The individual plots show that colors come in all prices, but that their scarcity roughly correseponds to the scale value, but also suggest that no specific color causes an automatic price increase.

```{r Plot_Price_Freq3}
#The below code gives, A Frequency Plot for All Colors, Zooming in to prices up to $1,000

qplot(x = price, data= pf, binwidth = 10, geom = 'freqpoly', color = color, main = 'Diamond Prices by Color, Limited to $1000')+
  scale_x_continuous(lim = c(0,1000), breaks = seq(0,1000, 500))
```

The full color graph of "Price Frequencies by Color, FLimited to $1,000" is the zoomed-in version of the full color graph. 

From this chart we can infer three main ideas:  

Although the Color feature ranked with J the best and D the lowest, these colornames/letters are found at all price ranges. For Example, a J color does not automatically mean that a Diamond is worth much more. 

Looking at the chart that is cropped to a Price of $1,000, it is easier to see that the Color ranks do correspond roughly to how common each color class is. We see that J is the least common of the Colors, and the others are roughly ranked as more numerous or more commonly found the closer to the D end of the scale. 

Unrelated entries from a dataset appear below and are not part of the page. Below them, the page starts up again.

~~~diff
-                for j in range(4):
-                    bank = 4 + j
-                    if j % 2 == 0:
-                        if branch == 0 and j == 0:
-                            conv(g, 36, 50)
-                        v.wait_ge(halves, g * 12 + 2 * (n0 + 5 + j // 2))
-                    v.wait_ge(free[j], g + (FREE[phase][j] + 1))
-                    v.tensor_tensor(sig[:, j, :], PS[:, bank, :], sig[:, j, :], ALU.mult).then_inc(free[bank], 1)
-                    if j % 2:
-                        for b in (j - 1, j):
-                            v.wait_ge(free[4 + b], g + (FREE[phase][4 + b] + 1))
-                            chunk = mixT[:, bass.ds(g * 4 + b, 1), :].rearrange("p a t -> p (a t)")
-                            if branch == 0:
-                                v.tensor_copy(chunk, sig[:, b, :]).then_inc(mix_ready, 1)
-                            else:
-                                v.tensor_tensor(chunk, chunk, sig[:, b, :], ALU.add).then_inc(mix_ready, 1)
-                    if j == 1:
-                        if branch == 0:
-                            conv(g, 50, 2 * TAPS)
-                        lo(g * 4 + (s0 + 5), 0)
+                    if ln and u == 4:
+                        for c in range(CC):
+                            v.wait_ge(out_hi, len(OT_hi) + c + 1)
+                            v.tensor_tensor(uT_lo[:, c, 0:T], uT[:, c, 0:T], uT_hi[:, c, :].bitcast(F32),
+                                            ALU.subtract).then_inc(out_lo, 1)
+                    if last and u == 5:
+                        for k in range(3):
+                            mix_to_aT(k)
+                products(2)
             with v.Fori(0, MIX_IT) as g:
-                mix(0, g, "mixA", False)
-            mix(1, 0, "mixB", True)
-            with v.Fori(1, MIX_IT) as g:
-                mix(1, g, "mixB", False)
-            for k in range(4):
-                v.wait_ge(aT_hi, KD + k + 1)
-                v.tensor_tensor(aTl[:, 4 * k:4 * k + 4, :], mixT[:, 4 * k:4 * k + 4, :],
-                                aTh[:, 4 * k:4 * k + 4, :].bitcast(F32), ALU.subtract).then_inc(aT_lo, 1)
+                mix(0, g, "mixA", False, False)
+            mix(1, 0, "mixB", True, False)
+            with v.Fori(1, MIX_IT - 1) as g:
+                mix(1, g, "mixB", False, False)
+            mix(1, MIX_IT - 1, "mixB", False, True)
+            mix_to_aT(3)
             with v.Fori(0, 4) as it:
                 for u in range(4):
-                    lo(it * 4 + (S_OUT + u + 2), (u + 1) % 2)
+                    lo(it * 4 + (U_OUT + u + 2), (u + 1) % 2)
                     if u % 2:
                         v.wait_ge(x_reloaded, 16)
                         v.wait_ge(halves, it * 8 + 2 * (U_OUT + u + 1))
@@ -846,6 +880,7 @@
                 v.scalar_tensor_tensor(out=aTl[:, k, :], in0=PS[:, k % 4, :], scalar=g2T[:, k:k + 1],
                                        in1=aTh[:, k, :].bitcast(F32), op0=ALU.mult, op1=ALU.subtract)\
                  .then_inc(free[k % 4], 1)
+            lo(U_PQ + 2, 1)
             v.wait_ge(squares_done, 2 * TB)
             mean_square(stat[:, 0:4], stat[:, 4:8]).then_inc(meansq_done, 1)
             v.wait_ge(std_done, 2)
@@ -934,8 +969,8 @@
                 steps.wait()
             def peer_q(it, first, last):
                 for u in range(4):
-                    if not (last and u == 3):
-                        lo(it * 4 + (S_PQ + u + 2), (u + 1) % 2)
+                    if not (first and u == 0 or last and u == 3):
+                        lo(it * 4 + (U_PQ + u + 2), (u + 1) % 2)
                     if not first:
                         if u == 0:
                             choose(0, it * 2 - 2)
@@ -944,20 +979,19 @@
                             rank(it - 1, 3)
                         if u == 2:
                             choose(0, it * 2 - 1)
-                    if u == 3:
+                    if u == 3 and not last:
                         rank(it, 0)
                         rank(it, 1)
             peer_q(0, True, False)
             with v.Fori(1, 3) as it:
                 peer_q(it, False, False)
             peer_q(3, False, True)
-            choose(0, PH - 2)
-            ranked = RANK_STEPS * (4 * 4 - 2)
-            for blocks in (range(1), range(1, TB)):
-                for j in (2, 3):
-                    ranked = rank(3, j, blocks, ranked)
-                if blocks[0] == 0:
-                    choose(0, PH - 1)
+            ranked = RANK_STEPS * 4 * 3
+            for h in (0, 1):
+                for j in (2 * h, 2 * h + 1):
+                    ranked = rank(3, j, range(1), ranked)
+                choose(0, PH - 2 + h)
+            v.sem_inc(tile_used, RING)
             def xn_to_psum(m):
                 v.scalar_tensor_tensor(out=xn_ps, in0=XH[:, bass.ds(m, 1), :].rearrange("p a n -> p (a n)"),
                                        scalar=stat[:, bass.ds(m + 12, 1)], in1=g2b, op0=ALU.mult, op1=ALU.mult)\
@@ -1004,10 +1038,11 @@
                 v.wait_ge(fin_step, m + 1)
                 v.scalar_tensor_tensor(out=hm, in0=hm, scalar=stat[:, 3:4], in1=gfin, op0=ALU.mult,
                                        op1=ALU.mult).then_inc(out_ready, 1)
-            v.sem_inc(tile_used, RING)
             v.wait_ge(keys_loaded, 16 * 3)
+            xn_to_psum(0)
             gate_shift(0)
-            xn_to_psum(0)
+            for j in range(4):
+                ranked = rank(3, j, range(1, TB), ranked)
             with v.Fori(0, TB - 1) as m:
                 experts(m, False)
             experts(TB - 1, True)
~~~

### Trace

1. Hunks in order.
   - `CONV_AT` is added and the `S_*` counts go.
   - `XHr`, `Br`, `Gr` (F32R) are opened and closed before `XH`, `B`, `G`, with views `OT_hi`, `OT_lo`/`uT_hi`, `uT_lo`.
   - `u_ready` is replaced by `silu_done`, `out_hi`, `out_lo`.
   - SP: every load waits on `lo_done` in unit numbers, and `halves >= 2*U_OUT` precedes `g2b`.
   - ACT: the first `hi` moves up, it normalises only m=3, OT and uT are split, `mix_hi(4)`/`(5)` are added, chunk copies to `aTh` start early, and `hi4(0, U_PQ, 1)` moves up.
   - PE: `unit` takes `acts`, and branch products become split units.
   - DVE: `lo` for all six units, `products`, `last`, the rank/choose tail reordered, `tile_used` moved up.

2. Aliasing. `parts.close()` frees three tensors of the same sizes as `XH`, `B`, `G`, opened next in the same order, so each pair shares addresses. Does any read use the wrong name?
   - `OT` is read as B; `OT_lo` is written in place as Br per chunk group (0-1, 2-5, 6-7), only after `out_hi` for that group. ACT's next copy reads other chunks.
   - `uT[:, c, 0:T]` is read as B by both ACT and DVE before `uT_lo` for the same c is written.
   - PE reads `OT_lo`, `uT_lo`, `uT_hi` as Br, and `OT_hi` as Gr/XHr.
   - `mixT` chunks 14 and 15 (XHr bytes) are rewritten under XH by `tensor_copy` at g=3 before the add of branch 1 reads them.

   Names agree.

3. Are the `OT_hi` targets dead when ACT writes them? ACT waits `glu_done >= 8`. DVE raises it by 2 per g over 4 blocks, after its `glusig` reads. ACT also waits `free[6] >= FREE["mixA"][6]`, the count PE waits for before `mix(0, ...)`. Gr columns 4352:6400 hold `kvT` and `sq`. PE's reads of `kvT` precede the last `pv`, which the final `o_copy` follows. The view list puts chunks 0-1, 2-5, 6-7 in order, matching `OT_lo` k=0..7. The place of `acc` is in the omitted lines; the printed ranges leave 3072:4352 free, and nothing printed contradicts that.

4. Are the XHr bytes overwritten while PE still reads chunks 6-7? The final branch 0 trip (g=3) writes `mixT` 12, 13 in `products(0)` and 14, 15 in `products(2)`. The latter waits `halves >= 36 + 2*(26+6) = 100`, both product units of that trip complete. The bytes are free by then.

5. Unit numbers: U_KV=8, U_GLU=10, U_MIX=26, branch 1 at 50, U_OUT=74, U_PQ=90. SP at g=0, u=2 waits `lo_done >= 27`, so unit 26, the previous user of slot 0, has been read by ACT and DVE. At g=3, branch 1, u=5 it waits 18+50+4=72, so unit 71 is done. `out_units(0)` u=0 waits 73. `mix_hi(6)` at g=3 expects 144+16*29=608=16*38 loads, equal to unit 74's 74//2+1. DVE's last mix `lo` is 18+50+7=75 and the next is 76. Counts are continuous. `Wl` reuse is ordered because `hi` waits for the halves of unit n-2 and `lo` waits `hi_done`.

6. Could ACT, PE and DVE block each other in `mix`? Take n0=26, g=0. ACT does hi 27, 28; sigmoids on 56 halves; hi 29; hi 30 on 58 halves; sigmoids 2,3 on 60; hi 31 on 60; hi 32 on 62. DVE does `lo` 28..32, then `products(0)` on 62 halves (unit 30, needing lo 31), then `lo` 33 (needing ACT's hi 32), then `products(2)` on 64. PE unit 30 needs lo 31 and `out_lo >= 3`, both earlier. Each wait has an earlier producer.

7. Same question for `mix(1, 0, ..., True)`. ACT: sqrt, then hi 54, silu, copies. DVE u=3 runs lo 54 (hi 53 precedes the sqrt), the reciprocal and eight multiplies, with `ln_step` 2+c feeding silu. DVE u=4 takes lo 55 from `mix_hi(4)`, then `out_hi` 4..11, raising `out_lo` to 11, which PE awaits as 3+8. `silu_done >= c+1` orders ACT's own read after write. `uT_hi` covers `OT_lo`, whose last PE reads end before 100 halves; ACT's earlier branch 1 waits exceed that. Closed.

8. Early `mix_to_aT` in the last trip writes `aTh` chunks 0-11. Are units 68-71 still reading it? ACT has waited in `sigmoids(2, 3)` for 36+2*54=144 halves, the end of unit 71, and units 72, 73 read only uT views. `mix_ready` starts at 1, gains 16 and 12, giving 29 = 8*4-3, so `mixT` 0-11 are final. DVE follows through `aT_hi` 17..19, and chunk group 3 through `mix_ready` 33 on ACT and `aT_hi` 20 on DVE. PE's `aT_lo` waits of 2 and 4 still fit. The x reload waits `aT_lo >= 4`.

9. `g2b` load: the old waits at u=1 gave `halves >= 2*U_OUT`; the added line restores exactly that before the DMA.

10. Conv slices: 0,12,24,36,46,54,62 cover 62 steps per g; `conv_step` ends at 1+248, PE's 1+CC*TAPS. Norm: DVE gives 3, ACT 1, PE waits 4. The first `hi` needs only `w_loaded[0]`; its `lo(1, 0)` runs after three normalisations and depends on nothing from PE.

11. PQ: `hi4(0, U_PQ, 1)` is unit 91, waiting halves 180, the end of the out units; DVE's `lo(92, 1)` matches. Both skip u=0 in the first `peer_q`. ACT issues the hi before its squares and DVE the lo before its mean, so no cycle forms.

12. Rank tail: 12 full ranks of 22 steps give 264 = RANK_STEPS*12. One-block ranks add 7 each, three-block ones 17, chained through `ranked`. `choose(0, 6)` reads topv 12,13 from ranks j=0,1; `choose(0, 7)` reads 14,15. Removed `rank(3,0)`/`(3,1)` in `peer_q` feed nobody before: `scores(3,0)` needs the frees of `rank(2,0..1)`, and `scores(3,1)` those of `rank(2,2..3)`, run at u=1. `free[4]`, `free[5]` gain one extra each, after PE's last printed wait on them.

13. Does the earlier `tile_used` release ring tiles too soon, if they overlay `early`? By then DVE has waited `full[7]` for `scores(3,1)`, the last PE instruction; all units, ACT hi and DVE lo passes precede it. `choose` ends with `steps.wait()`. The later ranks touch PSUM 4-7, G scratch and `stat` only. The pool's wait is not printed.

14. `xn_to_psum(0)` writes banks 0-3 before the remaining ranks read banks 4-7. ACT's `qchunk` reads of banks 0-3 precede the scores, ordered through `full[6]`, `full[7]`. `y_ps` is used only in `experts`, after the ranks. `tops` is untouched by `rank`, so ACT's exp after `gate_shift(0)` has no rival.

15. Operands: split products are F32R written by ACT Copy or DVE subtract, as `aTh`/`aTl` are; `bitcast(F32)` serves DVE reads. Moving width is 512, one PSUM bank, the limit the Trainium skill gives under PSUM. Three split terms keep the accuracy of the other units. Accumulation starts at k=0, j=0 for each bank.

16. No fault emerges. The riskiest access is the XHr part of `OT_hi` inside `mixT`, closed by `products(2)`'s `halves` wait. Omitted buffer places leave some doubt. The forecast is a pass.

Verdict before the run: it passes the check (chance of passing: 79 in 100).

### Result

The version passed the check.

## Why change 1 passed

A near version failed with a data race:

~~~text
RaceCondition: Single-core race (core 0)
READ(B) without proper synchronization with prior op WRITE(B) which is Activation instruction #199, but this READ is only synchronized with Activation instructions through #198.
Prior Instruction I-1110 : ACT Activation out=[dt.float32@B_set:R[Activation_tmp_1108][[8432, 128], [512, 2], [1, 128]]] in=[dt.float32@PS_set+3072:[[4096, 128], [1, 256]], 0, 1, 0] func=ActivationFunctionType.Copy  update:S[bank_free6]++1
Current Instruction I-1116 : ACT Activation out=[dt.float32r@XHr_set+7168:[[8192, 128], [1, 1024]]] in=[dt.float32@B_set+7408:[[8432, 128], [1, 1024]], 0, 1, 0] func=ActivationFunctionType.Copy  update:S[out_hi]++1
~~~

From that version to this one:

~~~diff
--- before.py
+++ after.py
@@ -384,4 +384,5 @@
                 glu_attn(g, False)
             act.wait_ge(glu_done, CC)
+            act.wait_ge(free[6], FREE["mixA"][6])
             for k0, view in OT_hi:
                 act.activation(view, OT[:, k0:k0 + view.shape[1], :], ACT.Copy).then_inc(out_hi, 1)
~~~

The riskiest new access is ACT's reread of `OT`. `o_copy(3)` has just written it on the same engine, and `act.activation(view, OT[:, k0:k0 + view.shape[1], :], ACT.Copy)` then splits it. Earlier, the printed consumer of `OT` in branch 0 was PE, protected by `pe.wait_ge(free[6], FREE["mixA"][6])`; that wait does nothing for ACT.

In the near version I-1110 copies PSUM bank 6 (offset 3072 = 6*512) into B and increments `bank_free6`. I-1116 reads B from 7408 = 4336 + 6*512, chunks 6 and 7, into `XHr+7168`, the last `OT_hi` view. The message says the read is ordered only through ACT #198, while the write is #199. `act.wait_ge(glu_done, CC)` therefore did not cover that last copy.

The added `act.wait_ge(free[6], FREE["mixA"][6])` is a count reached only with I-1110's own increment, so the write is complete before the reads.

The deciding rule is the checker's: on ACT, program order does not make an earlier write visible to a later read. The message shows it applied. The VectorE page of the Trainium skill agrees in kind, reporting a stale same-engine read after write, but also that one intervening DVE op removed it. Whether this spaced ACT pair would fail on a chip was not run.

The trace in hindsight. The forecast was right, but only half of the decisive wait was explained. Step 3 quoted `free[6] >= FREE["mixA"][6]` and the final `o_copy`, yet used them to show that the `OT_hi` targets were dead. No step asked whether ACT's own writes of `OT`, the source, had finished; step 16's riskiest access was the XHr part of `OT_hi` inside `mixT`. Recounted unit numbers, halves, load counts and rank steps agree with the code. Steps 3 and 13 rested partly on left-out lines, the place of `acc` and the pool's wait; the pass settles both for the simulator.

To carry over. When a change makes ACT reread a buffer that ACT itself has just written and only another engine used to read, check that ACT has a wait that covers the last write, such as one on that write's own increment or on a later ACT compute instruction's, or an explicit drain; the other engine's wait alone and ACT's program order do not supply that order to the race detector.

Finally, from the individiaul plots we can tell that the actual price range and distribution is very large for each color, althought certian colors are more common at certain price ranges the range of prices is broadly distributed in the color categories. 

#More Price to Color Frequencies
```{r Plot_Price_Freq4}
#This code provides the table of Counts for Diamonds of this Color
table(pf$color)
#This code provides the table of Sums for Diamond's Prices of this Color
by(pf$price, pf$color, sum)
 
```

The above table lists the quantities of diamonds by color, and then sums the prices for all diamonds of that color.


## Examining the Cut Variable
```{r Plot_Cut}
qplot(x = pf$cut, y= price, xlab = "cut",
      data= pf, 
      geom = "boxplot") +
  coord_cartesian(ylim = c(0, 18500))

```


Strangely the cuts, although graded on a scale from Fair to Ideal, do not seem to have a clearly positive relationship to increase in price.

In summary, several factors affect the price of a diamond in the dataset, with rare color, and size appearing as the two strongest predictors. But even the easiest relationship to see in size/carat is not necessarily fully predictive since there is considerable variation in the prices of the 2.5 - 5.0 carat price range. To determine a full understanding, a model or algorithm would need to be applied.